PDA

View Full Version : Stripping HTML tags from string in JavaScript?


MagSafe
2008-07-20, 12:42
Hi all,

Does anyone know of a way to strip out all HTML from a string, for example:


function stripHTML(myString)
{
// remove anything within '<>' brackets?

return myString;
}

myString = "<span><b>Some text</b></span>"

document.write stripHTML(myString)


Result:

Some text



Thanks :)

chucker
2008-07-20, 12:55
function stripHTML(s) {
return s.replace(/<(.|\n)*?>/g, '');
}

var string = "<span><b>Some text</b></span>"

document.write(stripHTML(string));

MagSafe
2008-07-20, 13:14
Hi Chucker,

Thanks for that, I managed to find a regular expression that seems to be working pretty well :)

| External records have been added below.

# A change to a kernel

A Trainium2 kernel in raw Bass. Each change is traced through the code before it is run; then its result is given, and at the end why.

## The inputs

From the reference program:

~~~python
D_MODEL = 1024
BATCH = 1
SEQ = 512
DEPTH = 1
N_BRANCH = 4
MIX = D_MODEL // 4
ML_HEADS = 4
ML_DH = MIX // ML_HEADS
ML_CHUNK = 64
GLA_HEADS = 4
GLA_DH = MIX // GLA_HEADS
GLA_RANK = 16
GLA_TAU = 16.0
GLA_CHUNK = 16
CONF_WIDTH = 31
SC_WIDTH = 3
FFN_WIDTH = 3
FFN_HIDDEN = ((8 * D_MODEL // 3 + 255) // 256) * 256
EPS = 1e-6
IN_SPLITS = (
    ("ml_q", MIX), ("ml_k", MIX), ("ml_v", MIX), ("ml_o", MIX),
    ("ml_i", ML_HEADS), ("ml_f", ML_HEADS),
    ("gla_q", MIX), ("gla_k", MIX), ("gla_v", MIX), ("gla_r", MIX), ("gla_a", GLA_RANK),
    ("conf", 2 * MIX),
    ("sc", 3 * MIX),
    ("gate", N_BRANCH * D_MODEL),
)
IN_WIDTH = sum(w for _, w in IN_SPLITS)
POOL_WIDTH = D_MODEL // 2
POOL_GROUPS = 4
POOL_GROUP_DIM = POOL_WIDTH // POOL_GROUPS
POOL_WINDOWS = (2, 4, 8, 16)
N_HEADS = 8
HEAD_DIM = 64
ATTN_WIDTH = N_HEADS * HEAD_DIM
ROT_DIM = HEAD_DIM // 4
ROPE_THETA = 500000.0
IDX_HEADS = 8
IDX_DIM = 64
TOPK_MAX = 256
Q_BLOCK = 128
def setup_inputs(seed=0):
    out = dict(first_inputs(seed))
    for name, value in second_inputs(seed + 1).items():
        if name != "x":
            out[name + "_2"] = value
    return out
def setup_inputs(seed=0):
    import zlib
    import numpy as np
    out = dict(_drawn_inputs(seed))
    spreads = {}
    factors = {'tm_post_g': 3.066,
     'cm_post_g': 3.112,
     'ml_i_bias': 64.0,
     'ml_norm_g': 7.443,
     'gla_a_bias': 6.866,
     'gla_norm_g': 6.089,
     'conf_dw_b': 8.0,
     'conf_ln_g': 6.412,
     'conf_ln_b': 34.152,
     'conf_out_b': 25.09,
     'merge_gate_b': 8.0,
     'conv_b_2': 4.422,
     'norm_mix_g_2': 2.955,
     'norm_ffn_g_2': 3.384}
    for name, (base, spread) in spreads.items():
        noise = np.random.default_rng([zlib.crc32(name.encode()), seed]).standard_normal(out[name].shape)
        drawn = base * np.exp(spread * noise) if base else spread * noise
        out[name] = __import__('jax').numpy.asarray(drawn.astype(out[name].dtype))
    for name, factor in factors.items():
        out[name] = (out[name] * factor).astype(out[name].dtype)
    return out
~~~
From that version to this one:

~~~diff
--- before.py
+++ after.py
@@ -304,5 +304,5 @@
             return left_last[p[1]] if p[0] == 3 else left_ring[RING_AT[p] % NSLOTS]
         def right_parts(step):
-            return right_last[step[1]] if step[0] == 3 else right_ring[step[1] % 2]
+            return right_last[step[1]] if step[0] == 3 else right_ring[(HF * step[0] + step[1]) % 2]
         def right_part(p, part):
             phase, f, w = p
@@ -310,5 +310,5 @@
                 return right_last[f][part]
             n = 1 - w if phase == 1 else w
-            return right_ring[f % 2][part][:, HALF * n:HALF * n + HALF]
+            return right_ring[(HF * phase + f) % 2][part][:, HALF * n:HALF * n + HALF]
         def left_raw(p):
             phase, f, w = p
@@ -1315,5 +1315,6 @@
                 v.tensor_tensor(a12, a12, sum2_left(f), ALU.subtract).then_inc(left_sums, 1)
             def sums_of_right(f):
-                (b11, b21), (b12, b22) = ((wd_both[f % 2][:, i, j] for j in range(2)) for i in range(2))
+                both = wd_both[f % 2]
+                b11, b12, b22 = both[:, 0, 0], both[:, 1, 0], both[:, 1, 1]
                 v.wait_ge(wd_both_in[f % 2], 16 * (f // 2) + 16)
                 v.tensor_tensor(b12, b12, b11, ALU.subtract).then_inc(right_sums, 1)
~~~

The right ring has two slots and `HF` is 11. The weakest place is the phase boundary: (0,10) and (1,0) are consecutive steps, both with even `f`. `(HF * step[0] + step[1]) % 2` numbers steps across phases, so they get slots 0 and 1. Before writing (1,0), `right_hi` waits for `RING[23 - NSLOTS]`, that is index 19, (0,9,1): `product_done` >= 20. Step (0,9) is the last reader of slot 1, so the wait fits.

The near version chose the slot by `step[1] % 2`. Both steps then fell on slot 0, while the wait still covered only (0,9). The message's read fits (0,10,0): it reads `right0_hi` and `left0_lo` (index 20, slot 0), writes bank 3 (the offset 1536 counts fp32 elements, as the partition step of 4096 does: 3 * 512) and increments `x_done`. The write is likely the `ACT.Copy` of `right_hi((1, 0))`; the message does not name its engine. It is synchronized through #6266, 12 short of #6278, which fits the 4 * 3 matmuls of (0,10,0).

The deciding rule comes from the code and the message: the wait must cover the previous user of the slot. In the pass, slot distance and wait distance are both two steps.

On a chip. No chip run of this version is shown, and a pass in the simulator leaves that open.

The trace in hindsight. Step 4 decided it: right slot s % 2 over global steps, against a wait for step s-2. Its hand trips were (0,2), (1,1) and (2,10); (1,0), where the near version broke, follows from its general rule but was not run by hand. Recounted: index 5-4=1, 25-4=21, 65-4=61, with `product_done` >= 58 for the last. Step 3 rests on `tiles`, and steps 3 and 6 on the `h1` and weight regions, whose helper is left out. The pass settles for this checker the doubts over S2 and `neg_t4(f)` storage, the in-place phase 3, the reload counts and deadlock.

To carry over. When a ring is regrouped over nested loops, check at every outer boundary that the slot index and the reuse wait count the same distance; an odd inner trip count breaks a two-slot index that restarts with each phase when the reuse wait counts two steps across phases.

// remove html tags from content
function stripHTML(s)
{
// replace html tags with nothing
s = s.replace(/<(?:.|\s)*?>/g,"");

// return content
return s;
}

Edit: Too slow :p , you must've found the same link I did :)

chucker
2008-07-20, 13:34
http://imgs.xkcd.com/comics/regular_expressions.png (http://xkcd.com/208/)

:D

MagSafe
2008-07-20, 13:38
lol, very appropriate :p

ast3r3x
2008-07-24, 18:28
All the while keeping in mind that those will match anything inbetween < and >. Which can be quite problematic if you just happen to be using those in your sentence and the webpage keeps removing large chunks of your text for unknown reasons. However if you had a better (http://regexlib.com/UserPatterns.aspx?authorId=a665e1aa-0726-4dfc-8297-c38e0e3777ff) regex :p

I made these a while ago, but honestly I think you want the first one.

chucker
2008-07-24, 23:01
All the while keeping in mind that those will match anything inbetween < and >. Which can be quite problematic if you just happen to be using those in your sentence and the webpage keeps removing large chunks of your text for unknown reasons.

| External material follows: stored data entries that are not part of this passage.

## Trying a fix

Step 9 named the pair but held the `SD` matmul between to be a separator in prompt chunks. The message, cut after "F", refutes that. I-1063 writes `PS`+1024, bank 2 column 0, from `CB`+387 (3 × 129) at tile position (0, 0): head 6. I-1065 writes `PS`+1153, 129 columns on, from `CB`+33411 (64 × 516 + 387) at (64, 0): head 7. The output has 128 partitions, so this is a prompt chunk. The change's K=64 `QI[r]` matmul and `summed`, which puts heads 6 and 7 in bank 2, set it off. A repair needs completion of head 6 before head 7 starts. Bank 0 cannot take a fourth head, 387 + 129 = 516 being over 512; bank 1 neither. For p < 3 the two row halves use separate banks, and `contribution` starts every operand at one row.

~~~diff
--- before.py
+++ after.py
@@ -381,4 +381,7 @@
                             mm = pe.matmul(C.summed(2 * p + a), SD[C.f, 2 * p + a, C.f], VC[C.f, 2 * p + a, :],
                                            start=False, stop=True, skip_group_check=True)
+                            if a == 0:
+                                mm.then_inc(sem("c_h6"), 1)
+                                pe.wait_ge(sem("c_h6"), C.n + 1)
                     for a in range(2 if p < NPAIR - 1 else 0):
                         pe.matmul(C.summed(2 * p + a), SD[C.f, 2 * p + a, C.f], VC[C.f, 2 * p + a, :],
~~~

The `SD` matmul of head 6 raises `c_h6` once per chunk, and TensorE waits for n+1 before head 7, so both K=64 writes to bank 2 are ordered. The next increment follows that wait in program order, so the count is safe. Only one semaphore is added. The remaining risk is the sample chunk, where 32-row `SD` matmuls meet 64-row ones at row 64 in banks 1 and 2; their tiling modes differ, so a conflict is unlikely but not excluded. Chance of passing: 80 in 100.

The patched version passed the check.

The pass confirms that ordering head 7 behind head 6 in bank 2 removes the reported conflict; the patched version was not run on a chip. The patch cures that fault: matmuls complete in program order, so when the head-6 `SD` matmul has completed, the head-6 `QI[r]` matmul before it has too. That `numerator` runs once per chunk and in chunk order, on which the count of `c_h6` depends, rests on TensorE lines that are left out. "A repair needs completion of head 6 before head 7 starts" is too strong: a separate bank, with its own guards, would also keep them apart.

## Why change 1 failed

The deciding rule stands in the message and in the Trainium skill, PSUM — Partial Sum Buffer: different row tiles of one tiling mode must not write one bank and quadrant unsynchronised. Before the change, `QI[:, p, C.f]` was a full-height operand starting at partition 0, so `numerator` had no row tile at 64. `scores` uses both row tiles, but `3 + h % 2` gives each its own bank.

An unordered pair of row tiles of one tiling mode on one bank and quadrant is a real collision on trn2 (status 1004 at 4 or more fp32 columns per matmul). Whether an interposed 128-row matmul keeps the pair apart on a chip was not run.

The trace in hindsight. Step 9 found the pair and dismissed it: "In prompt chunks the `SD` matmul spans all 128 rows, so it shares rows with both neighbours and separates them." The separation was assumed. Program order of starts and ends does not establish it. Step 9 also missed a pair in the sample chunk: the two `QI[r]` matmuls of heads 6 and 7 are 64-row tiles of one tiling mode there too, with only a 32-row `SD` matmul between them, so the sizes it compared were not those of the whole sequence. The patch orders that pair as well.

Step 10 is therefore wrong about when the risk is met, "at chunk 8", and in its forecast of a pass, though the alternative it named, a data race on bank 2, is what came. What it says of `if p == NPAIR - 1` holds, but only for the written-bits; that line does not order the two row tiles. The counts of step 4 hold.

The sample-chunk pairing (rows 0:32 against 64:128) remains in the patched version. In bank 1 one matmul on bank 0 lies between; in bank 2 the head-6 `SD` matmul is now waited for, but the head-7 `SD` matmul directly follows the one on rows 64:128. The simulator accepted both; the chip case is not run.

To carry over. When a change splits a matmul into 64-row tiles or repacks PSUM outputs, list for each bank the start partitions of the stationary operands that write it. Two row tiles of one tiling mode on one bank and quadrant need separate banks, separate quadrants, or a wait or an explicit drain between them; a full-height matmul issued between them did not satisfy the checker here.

Luckily, you can't use those within a sentence. If you actually wanted to use those characters, you'd have to encode them as entities.

ast3r3x
2008-07-25, 05:39
No encoding would go on since I assume this is client side since he is using js. They could be talking about math or just making a silly comment like beer > food. Or I've seen things like <sarcasm> ... </sarcasm>. People would be disappointed if such things were removed unnecessarily. I concede it isn't likely it will cause harm, but that doesn't mean that it will never happen and shouldn't be considered.

Of course I am curious as to why he is doing this since sanitizing a user input HAS to be done on the server anyways.

*Really you probably shouldn't be deleting content randomly, if you don't allow html, then just do what chucker said and encode everything they input as html entities.